WHAT THE TASK REQUIRES:
Determine how many lines in the entries below contain "copy", and output only that number.

GIVEN DATA:
-*-*-
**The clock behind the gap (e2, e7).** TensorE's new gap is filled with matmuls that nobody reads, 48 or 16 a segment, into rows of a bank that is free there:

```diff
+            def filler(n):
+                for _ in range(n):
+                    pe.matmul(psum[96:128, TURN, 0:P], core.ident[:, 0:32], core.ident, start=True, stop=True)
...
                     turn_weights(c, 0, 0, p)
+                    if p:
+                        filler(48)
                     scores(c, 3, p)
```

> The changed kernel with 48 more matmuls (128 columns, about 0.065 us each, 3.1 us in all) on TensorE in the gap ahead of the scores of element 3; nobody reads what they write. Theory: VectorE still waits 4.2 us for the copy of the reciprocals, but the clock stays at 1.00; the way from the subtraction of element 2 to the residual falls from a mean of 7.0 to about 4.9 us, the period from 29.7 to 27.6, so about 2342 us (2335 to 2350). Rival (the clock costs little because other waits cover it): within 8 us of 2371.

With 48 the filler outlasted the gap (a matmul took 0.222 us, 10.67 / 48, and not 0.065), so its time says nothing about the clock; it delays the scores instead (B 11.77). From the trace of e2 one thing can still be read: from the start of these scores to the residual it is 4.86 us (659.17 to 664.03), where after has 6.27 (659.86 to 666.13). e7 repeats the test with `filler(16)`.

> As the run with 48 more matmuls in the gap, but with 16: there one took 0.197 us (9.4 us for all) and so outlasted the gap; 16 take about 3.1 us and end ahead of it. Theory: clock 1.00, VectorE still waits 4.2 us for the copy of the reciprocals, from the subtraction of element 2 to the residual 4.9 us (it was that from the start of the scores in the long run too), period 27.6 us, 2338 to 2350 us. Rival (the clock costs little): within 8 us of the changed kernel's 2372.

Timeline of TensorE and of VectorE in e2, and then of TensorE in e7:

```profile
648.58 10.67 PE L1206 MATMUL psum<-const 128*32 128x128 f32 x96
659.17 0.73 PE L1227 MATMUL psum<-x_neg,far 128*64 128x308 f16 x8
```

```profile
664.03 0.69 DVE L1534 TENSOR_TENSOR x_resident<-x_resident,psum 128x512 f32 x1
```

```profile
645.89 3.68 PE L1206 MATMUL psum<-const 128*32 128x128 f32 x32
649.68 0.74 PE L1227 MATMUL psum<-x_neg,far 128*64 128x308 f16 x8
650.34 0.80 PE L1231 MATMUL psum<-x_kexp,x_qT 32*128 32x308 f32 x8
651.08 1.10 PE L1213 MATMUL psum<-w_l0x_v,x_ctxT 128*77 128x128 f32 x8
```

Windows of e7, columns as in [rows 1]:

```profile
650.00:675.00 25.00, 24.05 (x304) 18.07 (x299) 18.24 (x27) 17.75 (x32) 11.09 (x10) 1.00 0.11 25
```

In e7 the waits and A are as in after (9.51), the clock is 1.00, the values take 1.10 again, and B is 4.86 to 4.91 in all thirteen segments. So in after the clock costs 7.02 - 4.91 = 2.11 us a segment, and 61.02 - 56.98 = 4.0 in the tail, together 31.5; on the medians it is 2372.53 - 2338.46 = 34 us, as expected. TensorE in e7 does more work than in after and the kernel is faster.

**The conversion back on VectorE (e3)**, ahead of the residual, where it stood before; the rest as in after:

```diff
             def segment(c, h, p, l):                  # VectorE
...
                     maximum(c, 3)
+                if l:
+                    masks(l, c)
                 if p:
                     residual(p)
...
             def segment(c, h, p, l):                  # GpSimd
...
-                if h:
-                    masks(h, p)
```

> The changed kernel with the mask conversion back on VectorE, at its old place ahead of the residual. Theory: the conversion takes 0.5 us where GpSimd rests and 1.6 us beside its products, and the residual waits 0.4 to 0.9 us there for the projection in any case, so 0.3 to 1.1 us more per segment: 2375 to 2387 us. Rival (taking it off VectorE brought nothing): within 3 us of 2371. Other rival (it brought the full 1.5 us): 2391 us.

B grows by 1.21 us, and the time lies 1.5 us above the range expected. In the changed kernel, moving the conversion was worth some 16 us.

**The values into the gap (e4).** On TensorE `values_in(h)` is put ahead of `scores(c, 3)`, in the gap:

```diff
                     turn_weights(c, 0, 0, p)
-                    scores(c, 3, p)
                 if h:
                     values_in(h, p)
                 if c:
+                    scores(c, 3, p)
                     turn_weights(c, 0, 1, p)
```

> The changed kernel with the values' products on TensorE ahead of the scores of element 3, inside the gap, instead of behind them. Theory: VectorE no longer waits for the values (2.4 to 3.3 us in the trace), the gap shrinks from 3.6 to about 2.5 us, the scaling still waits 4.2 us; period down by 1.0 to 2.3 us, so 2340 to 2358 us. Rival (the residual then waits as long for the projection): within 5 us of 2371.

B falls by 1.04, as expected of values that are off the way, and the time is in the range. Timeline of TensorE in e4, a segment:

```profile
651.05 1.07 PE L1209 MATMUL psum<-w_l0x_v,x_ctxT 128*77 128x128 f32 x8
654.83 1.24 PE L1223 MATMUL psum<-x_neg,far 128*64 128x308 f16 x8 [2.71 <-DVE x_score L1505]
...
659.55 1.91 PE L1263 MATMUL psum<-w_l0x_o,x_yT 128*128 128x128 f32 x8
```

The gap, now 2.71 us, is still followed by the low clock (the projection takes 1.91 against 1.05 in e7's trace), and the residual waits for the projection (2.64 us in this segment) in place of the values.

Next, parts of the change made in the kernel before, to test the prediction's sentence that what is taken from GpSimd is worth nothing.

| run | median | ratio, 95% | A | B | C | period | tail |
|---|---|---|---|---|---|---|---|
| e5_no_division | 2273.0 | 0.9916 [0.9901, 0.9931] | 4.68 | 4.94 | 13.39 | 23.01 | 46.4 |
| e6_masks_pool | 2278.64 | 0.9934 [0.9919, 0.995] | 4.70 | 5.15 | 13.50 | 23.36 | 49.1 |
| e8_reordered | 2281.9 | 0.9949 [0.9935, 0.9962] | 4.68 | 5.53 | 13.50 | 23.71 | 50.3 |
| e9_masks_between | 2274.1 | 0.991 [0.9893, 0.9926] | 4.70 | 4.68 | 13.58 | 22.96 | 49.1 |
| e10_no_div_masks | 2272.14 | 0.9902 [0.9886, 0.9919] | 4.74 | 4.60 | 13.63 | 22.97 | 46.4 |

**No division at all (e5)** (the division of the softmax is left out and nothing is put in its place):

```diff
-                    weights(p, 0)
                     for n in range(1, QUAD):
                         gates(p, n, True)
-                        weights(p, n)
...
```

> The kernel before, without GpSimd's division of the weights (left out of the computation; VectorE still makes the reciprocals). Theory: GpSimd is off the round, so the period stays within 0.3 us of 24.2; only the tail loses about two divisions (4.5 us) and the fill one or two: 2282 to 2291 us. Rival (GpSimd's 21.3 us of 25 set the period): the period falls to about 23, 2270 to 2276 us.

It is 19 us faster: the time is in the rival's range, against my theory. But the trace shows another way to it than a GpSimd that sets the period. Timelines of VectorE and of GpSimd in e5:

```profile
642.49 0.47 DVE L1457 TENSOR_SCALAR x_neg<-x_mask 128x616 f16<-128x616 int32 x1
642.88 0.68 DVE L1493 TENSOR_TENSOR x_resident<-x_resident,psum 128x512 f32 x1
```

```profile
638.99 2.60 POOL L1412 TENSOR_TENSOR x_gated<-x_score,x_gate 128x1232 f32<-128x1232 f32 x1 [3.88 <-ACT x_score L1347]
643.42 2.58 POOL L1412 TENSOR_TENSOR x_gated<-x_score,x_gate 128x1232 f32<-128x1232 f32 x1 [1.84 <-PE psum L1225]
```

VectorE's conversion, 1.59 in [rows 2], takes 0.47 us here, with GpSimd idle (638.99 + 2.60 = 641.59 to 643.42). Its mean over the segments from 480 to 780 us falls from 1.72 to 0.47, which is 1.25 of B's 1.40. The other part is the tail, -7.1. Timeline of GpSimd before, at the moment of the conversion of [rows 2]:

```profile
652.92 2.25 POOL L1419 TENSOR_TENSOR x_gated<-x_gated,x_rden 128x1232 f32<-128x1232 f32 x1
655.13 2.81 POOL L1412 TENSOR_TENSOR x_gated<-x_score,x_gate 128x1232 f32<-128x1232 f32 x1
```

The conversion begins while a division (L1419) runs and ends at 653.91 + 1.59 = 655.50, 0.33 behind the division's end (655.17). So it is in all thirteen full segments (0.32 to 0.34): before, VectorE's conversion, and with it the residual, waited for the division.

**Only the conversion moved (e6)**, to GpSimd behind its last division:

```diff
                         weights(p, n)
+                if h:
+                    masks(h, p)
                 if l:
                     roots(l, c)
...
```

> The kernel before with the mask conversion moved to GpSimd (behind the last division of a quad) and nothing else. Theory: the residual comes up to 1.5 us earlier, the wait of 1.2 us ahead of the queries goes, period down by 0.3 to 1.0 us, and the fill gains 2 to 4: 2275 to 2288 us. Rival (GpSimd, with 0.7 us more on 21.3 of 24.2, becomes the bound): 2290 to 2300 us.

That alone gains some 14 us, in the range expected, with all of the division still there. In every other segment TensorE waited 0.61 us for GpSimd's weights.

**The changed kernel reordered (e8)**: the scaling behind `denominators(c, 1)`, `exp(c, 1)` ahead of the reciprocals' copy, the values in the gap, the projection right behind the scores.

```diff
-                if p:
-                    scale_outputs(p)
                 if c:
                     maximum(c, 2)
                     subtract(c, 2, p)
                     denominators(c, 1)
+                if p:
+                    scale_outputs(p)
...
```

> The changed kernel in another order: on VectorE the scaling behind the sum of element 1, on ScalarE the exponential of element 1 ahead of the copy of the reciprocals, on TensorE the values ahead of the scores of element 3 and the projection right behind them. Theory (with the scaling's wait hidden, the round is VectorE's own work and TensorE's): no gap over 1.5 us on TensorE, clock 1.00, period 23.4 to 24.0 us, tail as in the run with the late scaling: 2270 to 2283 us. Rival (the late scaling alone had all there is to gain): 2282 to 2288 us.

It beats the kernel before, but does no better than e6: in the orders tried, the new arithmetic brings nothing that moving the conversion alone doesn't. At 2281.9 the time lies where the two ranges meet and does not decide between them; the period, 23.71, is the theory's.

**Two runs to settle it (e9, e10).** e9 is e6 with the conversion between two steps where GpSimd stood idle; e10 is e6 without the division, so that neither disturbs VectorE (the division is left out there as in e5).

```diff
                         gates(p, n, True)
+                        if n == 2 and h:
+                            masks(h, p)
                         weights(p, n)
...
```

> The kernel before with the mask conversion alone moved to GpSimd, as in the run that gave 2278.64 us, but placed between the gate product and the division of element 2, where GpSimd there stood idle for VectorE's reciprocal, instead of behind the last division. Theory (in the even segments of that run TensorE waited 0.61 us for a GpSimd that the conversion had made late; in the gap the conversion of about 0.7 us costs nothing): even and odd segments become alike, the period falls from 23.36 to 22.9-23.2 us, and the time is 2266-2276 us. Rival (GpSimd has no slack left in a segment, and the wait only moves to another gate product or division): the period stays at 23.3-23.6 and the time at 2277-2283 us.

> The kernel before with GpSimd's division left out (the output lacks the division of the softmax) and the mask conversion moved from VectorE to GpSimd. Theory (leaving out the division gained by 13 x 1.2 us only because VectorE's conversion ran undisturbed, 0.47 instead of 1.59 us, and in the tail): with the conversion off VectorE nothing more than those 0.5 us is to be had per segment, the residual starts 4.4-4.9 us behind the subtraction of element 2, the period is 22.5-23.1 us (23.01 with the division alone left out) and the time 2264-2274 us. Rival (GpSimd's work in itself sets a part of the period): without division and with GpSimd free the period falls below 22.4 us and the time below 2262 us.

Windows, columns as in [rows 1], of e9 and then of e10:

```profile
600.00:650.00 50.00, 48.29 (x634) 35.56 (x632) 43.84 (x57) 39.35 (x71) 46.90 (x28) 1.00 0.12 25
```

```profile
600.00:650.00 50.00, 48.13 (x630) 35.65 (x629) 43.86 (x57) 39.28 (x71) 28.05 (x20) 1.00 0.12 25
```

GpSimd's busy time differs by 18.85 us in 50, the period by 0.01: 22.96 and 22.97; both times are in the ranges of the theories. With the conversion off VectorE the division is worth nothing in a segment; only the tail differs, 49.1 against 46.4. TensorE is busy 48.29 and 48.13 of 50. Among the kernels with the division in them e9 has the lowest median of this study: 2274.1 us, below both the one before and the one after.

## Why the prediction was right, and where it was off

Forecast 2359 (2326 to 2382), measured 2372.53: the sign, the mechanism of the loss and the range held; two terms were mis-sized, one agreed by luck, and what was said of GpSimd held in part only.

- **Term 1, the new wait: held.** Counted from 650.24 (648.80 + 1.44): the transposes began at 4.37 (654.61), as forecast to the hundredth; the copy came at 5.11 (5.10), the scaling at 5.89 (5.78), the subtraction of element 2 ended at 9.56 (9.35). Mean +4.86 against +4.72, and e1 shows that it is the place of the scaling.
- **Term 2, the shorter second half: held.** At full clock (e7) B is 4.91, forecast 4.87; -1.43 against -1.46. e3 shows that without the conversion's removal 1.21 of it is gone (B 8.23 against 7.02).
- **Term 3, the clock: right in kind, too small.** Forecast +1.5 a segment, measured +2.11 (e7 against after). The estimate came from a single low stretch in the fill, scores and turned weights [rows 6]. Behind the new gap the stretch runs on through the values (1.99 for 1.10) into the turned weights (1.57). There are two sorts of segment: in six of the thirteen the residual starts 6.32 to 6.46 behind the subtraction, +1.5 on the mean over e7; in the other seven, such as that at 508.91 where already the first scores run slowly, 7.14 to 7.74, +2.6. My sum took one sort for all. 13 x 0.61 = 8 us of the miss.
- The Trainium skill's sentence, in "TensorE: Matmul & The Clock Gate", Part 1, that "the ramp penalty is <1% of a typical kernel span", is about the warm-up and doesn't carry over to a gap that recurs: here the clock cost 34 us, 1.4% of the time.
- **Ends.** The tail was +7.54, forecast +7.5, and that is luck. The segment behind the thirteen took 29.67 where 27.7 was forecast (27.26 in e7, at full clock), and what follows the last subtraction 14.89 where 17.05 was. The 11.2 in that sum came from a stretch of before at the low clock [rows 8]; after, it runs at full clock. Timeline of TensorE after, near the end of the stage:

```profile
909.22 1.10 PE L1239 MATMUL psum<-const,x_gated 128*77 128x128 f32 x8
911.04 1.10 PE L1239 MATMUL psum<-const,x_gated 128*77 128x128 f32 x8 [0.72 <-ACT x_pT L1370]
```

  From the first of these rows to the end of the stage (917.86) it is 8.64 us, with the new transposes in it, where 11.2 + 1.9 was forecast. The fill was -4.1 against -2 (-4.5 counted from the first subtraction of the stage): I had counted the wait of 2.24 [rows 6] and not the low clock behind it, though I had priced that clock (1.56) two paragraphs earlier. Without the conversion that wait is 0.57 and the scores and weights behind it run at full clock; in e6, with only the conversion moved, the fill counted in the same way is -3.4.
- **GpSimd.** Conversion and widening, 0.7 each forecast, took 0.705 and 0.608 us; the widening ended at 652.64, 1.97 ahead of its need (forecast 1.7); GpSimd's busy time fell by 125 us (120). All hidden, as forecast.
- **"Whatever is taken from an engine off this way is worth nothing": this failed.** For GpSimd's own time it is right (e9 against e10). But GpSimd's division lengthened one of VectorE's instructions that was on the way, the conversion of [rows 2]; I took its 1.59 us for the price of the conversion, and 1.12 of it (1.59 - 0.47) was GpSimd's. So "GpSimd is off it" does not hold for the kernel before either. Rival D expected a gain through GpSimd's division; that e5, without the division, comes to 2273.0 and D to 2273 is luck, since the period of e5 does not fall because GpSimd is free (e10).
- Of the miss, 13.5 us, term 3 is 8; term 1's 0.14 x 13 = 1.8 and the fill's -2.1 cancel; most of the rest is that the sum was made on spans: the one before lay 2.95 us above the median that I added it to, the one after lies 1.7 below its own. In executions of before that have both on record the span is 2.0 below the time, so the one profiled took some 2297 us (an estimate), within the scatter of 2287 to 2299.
-*-*-
OUTPUT FOR THIS EXERCISE:
5